*Exercise details*
Show every line of the data where the word "passes" can be found.

==== Information shown ====

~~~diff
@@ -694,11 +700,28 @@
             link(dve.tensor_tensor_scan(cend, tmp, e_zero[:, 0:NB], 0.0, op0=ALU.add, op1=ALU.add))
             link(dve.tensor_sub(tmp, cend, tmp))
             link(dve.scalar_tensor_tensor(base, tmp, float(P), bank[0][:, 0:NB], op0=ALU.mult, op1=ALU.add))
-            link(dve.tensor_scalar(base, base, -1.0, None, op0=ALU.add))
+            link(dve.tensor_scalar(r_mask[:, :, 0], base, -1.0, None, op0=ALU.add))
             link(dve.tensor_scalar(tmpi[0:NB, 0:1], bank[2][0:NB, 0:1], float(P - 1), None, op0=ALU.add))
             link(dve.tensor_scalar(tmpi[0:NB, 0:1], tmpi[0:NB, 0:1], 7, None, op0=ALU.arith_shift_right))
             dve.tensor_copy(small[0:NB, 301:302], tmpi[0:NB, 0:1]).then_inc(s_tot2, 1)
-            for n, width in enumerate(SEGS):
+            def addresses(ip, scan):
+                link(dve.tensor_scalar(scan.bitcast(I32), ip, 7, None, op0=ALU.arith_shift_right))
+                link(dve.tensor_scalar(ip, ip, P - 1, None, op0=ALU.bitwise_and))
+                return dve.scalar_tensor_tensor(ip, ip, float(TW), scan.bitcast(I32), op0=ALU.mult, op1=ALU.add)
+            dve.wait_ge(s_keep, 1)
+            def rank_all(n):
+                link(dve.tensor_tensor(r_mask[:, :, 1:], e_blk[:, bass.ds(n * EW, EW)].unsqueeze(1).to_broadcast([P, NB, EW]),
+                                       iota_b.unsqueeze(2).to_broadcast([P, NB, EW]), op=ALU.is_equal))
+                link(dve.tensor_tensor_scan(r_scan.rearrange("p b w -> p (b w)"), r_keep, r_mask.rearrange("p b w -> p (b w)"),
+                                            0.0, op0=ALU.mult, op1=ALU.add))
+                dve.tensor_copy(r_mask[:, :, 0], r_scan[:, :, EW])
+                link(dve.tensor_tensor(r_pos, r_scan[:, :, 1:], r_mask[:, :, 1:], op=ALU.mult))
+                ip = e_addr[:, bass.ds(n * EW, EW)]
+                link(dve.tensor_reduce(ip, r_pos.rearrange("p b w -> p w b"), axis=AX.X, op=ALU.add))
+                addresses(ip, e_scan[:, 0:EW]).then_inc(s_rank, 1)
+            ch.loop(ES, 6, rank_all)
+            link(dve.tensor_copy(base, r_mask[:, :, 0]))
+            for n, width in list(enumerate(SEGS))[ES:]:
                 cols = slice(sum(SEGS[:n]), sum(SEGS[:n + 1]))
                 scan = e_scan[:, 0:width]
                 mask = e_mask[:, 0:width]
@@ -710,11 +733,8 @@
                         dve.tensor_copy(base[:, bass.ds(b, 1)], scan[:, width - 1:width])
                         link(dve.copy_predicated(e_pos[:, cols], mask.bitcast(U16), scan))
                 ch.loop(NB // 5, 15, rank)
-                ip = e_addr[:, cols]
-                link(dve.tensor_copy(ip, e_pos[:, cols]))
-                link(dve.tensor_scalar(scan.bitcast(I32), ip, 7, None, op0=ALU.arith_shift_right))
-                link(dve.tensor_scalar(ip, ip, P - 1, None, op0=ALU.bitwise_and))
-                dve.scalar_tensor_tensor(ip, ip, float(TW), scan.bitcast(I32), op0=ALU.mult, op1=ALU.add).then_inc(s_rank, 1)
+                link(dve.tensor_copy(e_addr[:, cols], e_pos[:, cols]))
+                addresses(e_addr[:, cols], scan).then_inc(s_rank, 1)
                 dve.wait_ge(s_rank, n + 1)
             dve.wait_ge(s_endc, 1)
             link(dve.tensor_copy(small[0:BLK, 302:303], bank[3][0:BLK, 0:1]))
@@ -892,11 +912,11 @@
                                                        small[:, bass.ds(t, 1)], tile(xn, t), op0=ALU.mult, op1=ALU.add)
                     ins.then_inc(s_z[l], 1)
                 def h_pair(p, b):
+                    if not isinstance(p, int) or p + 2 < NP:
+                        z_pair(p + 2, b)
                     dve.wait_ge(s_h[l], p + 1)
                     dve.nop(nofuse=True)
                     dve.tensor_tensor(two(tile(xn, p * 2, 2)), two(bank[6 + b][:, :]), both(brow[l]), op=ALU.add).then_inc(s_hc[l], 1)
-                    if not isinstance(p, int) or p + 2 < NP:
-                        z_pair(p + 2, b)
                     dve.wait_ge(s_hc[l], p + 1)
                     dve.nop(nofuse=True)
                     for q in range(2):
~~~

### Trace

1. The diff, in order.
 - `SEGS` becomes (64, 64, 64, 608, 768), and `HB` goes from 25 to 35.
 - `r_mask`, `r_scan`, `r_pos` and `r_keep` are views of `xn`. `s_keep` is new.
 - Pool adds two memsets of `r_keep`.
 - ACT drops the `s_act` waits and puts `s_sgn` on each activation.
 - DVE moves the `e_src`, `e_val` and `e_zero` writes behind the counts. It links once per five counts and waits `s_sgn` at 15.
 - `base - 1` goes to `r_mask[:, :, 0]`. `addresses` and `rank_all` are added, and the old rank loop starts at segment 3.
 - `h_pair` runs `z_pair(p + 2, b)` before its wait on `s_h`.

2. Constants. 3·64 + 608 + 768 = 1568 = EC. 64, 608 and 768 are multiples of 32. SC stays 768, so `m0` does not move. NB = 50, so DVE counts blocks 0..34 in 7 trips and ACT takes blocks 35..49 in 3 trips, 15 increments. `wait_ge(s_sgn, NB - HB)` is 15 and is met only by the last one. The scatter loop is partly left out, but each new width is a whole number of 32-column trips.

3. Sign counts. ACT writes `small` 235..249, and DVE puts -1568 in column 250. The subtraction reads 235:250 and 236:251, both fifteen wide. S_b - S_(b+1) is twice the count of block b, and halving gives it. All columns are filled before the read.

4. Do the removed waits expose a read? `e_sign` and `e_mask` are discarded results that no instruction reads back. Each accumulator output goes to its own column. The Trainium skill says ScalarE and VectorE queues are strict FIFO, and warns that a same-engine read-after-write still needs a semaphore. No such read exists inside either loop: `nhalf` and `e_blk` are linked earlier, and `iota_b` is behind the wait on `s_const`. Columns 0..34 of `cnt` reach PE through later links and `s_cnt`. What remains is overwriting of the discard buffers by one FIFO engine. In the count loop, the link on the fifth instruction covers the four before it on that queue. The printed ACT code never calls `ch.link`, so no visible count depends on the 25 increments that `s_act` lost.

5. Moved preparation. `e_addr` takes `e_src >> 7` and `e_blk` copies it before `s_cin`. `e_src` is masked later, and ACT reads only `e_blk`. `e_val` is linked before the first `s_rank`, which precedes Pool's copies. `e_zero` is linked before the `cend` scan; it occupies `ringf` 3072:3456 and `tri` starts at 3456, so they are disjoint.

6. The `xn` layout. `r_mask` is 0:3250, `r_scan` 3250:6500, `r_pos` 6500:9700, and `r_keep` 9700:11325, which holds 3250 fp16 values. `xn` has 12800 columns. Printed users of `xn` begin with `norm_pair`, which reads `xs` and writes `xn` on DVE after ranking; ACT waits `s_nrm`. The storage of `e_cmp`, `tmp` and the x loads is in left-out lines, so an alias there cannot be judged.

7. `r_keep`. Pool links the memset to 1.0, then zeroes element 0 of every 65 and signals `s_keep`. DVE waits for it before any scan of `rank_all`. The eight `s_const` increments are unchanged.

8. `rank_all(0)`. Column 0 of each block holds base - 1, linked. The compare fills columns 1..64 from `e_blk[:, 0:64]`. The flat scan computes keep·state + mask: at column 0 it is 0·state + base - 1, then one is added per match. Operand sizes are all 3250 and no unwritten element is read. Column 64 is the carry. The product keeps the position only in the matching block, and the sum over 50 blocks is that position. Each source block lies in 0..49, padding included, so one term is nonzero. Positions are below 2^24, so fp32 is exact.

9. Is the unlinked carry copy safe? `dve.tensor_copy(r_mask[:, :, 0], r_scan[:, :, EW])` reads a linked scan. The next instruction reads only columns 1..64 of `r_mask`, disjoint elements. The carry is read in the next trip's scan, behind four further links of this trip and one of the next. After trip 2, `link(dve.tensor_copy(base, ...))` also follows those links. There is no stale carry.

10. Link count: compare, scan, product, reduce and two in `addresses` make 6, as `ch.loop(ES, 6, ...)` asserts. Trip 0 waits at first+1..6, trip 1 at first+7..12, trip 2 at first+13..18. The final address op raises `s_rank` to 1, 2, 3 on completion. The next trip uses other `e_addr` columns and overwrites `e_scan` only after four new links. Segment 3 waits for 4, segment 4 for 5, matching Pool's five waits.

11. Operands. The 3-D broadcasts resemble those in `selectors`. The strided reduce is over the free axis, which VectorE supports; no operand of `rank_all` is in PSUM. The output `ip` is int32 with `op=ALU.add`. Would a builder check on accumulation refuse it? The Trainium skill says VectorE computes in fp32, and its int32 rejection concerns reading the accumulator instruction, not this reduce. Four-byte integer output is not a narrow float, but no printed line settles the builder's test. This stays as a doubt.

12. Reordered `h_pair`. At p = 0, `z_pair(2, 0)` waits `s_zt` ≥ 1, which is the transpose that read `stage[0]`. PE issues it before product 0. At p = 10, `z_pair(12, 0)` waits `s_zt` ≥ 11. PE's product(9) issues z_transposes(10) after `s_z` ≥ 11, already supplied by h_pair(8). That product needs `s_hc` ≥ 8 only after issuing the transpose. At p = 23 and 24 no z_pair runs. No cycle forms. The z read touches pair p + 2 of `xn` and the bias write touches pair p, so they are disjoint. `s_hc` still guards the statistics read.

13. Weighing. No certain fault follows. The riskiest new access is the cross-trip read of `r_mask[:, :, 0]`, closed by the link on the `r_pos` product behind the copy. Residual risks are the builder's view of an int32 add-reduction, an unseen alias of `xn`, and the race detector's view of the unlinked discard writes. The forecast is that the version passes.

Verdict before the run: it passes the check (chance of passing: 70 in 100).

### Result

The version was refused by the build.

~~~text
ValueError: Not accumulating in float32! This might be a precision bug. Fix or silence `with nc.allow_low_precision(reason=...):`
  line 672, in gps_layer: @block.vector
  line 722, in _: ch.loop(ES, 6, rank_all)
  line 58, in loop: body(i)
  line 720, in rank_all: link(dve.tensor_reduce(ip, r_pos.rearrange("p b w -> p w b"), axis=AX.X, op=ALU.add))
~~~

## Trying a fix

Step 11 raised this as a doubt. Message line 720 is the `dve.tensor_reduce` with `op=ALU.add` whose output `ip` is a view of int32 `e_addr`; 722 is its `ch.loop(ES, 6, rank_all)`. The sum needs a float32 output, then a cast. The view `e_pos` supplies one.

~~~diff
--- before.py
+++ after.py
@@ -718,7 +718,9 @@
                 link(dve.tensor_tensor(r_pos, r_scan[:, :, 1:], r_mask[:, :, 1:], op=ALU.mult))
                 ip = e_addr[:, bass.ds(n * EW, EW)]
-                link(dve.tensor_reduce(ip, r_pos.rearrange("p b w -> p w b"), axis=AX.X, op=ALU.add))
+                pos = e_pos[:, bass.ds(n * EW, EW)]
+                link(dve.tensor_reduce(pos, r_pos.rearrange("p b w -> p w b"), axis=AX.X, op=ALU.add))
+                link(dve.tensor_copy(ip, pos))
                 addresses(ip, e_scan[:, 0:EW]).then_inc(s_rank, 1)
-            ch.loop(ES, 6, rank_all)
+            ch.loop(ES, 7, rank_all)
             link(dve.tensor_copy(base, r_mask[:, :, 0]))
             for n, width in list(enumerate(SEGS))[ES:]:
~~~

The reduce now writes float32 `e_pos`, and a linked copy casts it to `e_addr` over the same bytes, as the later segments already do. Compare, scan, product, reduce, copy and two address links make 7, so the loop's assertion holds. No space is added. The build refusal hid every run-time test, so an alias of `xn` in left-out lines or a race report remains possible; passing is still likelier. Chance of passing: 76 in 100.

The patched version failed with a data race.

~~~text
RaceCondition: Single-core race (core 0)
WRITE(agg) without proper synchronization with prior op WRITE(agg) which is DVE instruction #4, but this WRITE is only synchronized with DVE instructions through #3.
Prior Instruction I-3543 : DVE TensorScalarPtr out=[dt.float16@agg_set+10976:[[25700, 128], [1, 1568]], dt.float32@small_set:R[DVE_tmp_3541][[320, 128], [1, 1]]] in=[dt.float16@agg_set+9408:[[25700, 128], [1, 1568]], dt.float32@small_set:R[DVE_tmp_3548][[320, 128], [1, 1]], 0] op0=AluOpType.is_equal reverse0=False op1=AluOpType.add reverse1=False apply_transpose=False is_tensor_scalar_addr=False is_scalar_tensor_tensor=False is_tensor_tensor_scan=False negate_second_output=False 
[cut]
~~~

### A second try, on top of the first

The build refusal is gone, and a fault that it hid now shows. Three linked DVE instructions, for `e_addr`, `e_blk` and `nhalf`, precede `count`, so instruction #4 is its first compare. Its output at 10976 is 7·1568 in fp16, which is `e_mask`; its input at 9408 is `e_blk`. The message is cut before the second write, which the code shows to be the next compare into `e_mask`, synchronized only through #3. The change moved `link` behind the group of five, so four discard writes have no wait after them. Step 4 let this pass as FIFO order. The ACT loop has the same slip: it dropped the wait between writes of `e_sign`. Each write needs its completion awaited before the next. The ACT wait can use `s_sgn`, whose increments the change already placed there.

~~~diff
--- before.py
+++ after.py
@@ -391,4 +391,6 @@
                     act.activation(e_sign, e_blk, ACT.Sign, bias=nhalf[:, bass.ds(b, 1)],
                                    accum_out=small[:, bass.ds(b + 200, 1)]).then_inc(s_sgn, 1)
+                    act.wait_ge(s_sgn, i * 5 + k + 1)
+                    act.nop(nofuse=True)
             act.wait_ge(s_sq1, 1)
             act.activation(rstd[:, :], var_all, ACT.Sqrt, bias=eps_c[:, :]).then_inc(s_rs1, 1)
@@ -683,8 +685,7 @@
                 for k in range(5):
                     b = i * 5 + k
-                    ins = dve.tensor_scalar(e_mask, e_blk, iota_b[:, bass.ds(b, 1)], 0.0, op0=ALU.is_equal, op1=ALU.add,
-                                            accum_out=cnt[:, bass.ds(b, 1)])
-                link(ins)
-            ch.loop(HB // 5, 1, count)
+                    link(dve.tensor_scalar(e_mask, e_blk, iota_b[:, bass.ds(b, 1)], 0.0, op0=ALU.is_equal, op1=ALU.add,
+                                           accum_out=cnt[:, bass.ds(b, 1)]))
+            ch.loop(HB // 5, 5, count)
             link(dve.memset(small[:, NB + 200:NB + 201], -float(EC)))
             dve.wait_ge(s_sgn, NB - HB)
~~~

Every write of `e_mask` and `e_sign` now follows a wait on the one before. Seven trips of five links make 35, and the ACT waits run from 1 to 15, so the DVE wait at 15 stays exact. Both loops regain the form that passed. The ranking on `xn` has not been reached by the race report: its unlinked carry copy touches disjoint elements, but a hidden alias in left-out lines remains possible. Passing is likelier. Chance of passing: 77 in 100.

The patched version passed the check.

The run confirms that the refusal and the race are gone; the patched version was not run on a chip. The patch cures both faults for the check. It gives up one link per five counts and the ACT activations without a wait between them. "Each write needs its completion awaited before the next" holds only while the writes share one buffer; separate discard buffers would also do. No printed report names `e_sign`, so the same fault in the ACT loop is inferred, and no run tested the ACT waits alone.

====

*Written response*
13. Weighing. No certain fault follows. The riskiest new access is the cross-trip read of `r_mask[:, :, 0]`, closed by the link on the `r_pos` product behind the copy. Residual risks are the builder's view of an int32 add-reduction, an unseen alias of `xn`, and the race detector's view of the unlinked discard writes. The forecast is that the version passes.
Verdict before the run: it passes the check (chance of passing: 70 in 100).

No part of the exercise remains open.